Reading with Instead of Reading to: Picture Book Possibilities with Middle School Assistant Nadja

photo credit: Kelsey Kobik

Once our middle school hit its full capacity for the 2022-23 school year, Nadja Tiktinksy joined us in our newly created position of middle school assistant teacher. As middle school assistant teacher, Nadja spends one full day with each classroom teacher per week, helps students one-on-one with their work, teaches a range of creative electives, and steps in as primary coverage whenever a middle school teacher is out. As often happens at Friends School, there was some cross-pollination which led to her sharing her expertise and passion beyond the middle school hallway. Sara Primo sat down with Nadja Tiktinsky to talk about a topic they both share a love for: taking picture books and young people as readers seriously!

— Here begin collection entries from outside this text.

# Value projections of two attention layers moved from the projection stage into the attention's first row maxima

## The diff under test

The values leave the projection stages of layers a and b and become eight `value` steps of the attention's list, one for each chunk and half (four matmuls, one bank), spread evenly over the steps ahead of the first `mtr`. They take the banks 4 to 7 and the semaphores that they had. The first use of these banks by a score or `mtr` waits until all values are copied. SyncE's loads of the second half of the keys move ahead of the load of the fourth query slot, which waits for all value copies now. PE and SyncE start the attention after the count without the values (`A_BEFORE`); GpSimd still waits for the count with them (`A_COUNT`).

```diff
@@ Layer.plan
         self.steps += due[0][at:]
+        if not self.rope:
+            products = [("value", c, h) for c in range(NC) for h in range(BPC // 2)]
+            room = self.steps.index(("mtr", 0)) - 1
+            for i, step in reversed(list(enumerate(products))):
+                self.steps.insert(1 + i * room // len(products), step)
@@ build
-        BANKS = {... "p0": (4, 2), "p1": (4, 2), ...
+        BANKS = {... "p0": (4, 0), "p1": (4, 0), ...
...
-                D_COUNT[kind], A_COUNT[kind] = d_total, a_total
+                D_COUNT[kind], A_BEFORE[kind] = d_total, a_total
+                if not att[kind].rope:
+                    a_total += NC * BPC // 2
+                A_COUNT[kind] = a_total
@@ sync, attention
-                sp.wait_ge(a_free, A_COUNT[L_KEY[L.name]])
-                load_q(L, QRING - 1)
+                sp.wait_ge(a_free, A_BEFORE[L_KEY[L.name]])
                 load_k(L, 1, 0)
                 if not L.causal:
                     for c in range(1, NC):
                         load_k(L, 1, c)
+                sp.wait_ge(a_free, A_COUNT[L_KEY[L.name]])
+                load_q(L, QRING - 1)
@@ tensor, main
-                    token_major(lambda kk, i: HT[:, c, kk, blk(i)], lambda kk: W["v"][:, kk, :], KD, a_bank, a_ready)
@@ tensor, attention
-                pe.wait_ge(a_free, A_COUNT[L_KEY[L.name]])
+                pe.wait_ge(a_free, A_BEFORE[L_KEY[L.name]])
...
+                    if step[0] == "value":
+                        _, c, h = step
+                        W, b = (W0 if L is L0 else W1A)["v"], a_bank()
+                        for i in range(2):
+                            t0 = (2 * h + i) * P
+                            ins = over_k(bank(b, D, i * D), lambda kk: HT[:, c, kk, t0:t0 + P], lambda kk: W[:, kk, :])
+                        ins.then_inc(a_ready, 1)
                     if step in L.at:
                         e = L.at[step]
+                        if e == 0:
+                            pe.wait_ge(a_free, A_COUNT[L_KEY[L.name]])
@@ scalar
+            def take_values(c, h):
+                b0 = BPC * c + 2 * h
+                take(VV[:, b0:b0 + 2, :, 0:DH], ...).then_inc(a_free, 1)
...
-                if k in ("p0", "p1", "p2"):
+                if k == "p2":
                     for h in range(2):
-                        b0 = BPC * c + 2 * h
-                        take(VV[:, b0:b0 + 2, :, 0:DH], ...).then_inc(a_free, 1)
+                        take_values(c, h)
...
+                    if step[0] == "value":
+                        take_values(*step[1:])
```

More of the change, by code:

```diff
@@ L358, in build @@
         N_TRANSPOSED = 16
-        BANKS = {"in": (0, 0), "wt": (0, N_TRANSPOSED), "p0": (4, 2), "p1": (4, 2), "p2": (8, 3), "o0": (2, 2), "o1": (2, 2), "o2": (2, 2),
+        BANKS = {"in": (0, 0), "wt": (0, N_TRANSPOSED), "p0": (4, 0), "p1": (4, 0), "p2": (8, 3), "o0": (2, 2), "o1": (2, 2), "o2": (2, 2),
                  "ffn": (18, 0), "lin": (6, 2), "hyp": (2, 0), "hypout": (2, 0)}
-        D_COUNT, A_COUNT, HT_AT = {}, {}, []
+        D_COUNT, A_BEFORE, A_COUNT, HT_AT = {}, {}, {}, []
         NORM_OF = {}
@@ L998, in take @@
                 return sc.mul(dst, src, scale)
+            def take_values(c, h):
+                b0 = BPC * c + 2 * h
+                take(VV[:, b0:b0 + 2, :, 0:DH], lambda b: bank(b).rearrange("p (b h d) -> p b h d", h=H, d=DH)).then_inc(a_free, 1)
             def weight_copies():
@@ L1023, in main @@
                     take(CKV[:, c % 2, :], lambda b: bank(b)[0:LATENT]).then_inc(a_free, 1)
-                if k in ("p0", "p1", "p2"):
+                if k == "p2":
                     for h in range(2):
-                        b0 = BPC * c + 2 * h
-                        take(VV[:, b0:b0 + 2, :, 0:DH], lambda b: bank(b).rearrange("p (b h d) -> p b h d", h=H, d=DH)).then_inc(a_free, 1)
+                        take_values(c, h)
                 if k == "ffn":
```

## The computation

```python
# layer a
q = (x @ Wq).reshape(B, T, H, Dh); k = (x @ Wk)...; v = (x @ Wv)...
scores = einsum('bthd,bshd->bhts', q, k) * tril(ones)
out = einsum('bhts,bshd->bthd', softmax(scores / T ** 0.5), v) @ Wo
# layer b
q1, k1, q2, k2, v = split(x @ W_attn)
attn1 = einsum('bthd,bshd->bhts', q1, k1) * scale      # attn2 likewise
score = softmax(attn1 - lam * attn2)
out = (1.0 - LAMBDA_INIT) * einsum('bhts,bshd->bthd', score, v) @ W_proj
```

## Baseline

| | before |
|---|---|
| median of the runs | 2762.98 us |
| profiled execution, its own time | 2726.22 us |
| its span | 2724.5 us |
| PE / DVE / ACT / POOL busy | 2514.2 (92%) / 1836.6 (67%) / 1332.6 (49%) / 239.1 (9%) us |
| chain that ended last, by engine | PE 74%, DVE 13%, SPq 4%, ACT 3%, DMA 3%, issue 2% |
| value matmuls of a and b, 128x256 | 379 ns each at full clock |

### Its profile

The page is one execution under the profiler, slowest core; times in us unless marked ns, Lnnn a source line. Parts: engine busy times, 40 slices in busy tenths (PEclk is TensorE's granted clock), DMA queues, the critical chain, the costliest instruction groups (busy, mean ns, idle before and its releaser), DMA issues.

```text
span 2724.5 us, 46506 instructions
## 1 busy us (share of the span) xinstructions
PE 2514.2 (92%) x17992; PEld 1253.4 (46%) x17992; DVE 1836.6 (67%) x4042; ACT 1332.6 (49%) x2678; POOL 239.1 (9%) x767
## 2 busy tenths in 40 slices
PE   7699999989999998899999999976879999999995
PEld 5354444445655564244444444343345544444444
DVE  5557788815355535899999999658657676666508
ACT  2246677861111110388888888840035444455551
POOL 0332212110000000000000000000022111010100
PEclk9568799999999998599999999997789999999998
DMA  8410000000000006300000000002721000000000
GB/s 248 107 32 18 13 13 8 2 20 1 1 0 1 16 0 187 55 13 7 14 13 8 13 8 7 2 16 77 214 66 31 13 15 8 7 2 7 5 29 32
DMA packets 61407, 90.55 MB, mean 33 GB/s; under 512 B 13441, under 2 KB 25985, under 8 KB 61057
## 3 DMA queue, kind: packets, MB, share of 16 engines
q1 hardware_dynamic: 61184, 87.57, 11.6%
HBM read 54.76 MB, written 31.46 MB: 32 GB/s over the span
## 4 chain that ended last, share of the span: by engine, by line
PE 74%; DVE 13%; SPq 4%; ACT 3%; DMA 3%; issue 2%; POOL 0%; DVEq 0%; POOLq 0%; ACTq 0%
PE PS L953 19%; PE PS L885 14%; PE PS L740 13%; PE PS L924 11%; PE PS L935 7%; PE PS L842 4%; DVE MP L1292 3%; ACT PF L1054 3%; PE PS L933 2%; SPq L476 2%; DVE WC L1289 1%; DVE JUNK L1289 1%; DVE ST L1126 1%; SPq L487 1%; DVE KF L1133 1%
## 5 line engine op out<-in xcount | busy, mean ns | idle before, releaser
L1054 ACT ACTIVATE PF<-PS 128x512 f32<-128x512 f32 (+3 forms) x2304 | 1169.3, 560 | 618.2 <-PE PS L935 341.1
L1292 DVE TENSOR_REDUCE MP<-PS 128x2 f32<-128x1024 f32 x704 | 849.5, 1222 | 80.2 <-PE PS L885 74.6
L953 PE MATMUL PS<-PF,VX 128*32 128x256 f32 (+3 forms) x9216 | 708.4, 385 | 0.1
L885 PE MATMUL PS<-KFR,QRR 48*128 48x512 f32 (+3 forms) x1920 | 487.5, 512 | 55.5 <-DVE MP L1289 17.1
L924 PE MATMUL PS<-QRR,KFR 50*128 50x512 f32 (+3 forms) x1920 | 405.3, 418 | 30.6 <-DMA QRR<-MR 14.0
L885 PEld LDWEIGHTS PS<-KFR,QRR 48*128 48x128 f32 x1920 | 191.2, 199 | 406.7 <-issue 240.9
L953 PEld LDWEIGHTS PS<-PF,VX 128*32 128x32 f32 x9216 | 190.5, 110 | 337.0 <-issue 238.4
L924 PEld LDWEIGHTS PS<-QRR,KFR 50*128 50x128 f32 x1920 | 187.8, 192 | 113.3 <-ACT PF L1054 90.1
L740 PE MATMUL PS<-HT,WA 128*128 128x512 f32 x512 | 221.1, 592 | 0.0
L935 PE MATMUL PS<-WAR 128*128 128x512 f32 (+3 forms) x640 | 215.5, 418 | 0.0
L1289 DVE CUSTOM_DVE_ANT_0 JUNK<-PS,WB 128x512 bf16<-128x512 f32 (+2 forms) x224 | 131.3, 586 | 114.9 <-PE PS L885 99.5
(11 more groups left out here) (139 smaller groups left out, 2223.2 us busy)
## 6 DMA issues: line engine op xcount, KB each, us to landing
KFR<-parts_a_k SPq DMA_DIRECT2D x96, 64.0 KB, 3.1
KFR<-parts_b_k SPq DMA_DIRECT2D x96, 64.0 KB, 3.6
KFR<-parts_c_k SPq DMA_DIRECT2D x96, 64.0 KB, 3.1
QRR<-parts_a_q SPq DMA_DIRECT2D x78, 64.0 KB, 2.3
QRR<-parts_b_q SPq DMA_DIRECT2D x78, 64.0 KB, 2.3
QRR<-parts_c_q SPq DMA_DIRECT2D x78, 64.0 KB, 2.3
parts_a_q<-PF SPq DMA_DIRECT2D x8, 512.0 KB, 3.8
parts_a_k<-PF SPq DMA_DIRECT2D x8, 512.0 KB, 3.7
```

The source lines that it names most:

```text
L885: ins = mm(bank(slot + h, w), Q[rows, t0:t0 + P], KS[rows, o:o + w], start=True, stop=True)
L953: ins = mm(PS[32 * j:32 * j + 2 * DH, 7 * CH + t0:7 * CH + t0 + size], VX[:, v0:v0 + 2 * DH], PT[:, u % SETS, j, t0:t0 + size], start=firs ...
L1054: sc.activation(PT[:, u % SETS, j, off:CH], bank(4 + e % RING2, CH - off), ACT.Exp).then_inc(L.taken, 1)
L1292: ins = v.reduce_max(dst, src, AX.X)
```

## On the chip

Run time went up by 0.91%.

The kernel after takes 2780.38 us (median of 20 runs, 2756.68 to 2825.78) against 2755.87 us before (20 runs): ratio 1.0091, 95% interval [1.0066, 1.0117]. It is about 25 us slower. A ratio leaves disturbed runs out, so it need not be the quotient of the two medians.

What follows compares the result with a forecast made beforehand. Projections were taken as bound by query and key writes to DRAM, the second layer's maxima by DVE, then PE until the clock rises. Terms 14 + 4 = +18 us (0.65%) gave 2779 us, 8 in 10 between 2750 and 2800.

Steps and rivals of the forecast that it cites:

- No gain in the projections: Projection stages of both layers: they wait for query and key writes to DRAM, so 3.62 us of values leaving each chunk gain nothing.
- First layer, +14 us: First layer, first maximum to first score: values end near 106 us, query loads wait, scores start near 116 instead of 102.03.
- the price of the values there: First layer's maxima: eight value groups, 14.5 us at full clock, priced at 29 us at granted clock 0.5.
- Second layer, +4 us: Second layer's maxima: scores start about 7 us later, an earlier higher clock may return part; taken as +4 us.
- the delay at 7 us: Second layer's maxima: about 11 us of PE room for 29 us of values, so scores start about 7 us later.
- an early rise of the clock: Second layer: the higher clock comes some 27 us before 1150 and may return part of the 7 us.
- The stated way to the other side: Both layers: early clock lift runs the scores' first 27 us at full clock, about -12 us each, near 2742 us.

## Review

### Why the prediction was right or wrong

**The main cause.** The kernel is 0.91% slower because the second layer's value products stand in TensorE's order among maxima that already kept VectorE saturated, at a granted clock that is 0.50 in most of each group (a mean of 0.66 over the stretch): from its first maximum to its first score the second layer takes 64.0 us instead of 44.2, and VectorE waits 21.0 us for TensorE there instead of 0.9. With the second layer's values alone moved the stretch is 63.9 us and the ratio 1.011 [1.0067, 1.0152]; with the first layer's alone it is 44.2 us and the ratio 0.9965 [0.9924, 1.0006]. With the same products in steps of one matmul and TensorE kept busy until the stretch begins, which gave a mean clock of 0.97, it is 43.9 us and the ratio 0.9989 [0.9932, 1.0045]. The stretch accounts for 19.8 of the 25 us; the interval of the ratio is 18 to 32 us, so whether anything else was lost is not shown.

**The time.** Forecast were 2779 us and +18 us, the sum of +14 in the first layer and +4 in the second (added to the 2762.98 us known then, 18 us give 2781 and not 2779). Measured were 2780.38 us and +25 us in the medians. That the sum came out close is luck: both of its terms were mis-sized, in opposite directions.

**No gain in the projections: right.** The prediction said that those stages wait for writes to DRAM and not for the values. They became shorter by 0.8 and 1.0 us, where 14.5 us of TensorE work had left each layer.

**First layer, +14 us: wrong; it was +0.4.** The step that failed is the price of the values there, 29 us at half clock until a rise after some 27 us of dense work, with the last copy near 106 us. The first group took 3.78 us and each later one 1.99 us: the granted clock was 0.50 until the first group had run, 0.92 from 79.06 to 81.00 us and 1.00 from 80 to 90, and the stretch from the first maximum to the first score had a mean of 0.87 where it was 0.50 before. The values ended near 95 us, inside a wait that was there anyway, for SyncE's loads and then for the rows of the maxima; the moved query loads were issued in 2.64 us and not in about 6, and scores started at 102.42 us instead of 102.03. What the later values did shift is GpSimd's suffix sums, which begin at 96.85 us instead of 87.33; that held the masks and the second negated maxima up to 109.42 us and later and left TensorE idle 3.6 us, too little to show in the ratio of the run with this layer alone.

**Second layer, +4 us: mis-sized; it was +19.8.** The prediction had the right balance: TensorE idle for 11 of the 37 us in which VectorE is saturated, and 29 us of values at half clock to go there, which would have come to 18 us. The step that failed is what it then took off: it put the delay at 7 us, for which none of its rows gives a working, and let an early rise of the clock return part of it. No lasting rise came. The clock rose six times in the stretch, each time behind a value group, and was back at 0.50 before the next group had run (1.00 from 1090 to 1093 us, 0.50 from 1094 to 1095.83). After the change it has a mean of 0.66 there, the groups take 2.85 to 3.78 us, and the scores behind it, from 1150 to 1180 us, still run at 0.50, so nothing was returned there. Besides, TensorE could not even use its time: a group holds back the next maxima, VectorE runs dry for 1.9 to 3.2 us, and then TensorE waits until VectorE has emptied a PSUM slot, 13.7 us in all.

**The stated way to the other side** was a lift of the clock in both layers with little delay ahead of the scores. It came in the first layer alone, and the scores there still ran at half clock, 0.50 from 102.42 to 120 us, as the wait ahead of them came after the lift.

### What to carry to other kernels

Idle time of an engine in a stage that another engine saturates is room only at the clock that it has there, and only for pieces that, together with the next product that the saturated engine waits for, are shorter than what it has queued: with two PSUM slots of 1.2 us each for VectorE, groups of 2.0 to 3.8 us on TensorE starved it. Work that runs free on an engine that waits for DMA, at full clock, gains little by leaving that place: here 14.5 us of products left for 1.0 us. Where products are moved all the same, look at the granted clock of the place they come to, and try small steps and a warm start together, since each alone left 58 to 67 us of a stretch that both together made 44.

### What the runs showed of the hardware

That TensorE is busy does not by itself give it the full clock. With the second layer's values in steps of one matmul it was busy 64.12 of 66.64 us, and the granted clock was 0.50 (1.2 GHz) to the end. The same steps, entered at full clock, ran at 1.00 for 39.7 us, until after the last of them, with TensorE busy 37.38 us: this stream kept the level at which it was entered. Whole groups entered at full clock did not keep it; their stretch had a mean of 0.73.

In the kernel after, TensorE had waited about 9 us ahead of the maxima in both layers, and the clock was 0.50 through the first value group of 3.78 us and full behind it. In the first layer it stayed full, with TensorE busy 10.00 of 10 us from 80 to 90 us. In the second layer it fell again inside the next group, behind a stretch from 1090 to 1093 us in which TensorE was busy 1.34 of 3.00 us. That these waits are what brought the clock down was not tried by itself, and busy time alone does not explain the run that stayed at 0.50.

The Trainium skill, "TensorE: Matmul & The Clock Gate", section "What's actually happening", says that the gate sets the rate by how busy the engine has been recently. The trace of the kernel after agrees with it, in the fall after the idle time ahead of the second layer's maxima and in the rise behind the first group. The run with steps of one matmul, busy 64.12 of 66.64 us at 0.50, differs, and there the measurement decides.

Tell me about your passion for picture books. When did it start? What about picture books excites you?


When I did my MFA in children’s literature, I had the opportunity to deep-dive into the mechanics of picture books. Picture books, in my opinion, are the most elevated art form. There is just so much opportunity to create meaning - using page breaks, blank space, end papers, gutter, text size, spot art, etc. In the best picture books, words and illustrations each do half the storytelling, sometimes complementing and sometimes countering each other. Preschoolers talk a lot about not bumping each other’s words (interrupting), and that’s important in a picture book, too - the words and illustrations can’t bump into each other’s storytelling work, creating redundancies. They have to leave room for each other.


Q. What have you been doing with preschoolers specifically?


Ashley and I had a conversation earlier this year about a theory book I’d recently read, Reading Picture Books With Children by Megan Dowd Lambert. That’s opposed to “to” children. Lambert’s research on her “Whole Book Approach” shows that children understand, retain, and analyze on a higher level when they interact with books instead of just listening to them. She advocates giving children the technical language necessary to describe what’s happening in a book, and encouraging them to interrupt and comment during reading. Ashley invited me to come to preschool once a week to introduce the Whole Book Approach to her class.


When I read with the preschool, I say, “We’re going to read this book together. I’ll read the words to you, and you’ll read the pictures to me.” Then I’ll explain a technical term that I think will be helpful. For example, before we read Hot Dog by Doug Salati, I introduced the term “gutter”. The gutter is the centerline of a book, where two open pages meet. It’s often used to separate and group images. Hot Dog is about a dog overheating on a summer day, and the kids noticed that when the dog was upset, the gutter separated it from its owner. When the owner takes her dog to the beach, they’re shown on the same side of the gutter. The kids’ technical knowledge enhanced their ability to track the emotional story through the images. As I read, I stop on every page and give time for responses. Sometimes I ask, “what do you notice about this page?” or remind the kids of a technical term, i.e. “what do you notice about blank space here?” but I try not to prompt more than that. 


How have you analyzed picture books with middle schoolers?... and how has it gone?


What’s interesting is that what I’ve done with middle schoolers and preschoolers is exactly the same. However, preschoolers, who look at picture books all the time, are primed to do visual analytical work. Just being invited gets them there. Middle schoolers have to be prompted more. With older kids, I’ve also picked books that are more emotionally or topically challenging, on par with what they’re learning in Humanities. 


Q. What are you hoping this leaves students with? How do you see this connecting with other work that goes on at FSP?


What the preschoolers are doing is high-level art and story analysis. They are noticing and discussing symbolism, foreshadowing, theme, foils, and character development in the books we read. This is foundational work that they will build upon for the rest of their academic lives. At FSP, we think a lot about capability, and I see the preschoolers feeling and acting capable as they read pictures. The beginning stages of reading and writing letters and words are really, really hard - it is a lot of work. I hope that as these kids begin that difficult work, they are buoyed by the capability with pictures they have built this year.